Rural water supply and sanitation (RWSS)
The high number of diarrhoea and skin infection incidences makes the water supply
and sanitation programme assume crucial importance.
Bhutan’s water supply and sanitation coverage extends to more than 85% and
90% of the population respectively. From ethical and equity angles, it is critical that the
unreached 10% to 15% of the population has to be covered. The cost of reaching out
to the last far-flung population pockets comes to much higher. The demand-responsive
approach, as opposed to the earlier supply-driven approach, has contributed to the
enhancement of ownership and increased prospect of sustainability.
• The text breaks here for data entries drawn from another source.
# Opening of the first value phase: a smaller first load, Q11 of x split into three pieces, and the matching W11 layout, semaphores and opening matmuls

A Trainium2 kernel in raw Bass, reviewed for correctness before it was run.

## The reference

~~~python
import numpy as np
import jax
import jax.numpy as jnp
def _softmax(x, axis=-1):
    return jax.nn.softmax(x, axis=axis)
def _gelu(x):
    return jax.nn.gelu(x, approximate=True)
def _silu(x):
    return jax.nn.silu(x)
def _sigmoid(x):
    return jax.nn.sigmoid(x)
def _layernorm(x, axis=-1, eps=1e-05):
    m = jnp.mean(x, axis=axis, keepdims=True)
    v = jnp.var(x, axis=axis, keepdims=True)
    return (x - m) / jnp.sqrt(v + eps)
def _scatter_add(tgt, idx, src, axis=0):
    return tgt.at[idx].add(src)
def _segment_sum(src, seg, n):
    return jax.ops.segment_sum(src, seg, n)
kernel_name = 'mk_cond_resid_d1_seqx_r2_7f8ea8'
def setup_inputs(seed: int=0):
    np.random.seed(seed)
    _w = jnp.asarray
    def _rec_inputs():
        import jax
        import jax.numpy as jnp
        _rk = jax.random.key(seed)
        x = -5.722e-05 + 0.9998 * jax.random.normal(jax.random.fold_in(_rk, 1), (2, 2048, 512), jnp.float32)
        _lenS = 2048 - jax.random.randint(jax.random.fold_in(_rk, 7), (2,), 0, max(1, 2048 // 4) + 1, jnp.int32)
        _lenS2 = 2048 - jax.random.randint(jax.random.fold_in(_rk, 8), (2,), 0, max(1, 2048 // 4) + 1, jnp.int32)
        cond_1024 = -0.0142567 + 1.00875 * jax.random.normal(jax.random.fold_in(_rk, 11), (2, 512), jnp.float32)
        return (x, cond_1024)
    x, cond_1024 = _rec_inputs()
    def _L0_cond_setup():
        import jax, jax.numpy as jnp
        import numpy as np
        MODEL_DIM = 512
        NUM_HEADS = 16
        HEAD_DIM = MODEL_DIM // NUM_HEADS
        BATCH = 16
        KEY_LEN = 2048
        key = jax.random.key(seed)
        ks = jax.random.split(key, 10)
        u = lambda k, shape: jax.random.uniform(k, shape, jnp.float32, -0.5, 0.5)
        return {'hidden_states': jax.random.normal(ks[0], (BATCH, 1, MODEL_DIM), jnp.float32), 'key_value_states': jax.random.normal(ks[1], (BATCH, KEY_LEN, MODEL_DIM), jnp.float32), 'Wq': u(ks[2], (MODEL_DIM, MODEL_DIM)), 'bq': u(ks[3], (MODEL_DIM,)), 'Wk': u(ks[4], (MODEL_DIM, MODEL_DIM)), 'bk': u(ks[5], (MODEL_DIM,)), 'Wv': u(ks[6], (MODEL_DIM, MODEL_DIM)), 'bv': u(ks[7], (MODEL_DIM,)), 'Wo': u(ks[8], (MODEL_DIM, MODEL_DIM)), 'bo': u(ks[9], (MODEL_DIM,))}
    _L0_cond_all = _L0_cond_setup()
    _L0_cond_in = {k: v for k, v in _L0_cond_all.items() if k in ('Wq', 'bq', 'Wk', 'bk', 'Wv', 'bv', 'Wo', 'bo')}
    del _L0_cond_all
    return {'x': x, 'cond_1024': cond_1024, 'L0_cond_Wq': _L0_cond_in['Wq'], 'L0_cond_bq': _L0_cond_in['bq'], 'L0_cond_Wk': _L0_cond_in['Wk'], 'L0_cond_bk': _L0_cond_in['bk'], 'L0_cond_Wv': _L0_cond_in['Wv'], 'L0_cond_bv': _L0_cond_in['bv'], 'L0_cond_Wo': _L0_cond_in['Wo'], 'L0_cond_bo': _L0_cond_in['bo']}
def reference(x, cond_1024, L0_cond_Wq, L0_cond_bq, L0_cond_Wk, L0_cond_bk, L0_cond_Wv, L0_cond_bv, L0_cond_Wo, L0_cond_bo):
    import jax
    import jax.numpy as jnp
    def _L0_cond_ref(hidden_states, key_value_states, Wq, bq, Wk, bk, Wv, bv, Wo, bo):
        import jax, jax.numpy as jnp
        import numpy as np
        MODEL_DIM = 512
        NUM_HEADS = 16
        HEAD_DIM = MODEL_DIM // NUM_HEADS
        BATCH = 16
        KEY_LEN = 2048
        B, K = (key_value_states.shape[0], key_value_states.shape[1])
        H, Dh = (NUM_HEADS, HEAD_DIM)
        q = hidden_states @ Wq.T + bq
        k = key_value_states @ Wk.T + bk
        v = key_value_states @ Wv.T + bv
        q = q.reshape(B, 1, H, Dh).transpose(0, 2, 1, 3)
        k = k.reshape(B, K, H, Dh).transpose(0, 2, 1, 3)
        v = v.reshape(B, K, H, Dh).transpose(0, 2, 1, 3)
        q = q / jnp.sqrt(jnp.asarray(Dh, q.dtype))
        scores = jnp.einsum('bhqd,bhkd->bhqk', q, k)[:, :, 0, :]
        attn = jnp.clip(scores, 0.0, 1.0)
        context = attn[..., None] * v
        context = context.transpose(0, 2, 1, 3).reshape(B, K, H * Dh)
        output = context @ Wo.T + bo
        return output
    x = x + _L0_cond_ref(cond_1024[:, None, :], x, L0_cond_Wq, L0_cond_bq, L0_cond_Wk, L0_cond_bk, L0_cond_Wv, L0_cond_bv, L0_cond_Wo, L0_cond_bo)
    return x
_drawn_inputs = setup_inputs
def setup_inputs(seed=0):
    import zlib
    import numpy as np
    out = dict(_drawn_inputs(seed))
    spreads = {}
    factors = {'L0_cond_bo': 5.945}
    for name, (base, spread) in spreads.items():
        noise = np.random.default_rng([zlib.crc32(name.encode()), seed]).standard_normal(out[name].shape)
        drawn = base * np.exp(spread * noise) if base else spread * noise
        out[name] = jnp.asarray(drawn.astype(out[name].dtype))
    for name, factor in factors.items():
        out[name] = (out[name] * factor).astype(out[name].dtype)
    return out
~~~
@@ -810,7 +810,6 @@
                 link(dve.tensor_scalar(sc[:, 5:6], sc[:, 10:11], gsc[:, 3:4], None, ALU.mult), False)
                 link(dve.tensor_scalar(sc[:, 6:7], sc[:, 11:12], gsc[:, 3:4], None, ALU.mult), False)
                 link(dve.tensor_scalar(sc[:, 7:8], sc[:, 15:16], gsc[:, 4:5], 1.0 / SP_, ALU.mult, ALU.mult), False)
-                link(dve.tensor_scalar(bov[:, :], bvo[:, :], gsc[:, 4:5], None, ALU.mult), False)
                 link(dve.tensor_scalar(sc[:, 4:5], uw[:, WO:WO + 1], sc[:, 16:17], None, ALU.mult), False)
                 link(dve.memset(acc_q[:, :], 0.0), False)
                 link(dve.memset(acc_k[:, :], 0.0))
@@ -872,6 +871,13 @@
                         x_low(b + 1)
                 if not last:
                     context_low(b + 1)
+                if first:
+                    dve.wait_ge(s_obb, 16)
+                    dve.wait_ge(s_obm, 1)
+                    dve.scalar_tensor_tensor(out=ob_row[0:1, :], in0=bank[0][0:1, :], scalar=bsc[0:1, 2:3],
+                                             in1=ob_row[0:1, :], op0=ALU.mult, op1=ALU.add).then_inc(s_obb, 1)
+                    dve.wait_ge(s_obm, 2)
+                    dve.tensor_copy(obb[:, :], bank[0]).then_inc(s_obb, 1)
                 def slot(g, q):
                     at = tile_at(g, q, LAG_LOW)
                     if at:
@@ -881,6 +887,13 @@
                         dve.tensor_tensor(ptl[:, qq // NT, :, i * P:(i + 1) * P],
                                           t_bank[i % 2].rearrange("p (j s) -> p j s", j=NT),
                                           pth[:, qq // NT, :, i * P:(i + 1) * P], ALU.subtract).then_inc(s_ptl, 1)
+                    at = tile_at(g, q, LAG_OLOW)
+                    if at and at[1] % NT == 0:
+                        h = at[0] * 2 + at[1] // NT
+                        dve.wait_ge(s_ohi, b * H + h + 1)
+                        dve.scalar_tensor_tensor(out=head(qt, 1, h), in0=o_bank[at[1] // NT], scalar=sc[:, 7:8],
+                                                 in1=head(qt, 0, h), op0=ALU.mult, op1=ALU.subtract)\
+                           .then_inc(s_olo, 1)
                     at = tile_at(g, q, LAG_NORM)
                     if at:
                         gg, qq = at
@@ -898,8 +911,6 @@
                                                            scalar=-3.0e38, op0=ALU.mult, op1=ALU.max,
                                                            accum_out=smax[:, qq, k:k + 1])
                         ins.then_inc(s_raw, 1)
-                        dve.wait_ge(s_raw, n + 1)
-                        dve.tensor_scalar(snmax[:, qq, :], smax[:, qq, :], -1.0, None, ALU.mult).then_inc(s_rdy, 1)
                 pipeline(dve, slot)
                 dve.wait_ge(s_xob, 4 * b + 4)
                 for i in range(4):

The supply of
water and sanitation facilities needs to be seen as an integrated package along with
other public health activities.
2.4 Health systems
Policy and financing
The philosophy of economic development in Bhutan is based on the principle of Gross
National Happiness (GNH) delivered through the following four areas:
Sustainable and equitable socioeconomic development. 
Conservation of the environment. 
Preservation and promotion of culture. 
Promotion of good governance. 
While putting people at the centre of development, sustainable socioeconomic

development is not possible without giving due priority to health. The Government sets
aside an average of 10% – 11% of the national allocation annually for health. During
the Ninth Five Year Plan, the health sector received a 16.6% increase over the original
budget. To ensure equity, a pro-poor strategy of providing free basic health-care services
for all citizens has been adopted by Bhutan. The Government-donor funding ratio of
allocation so far is approximately 60:40.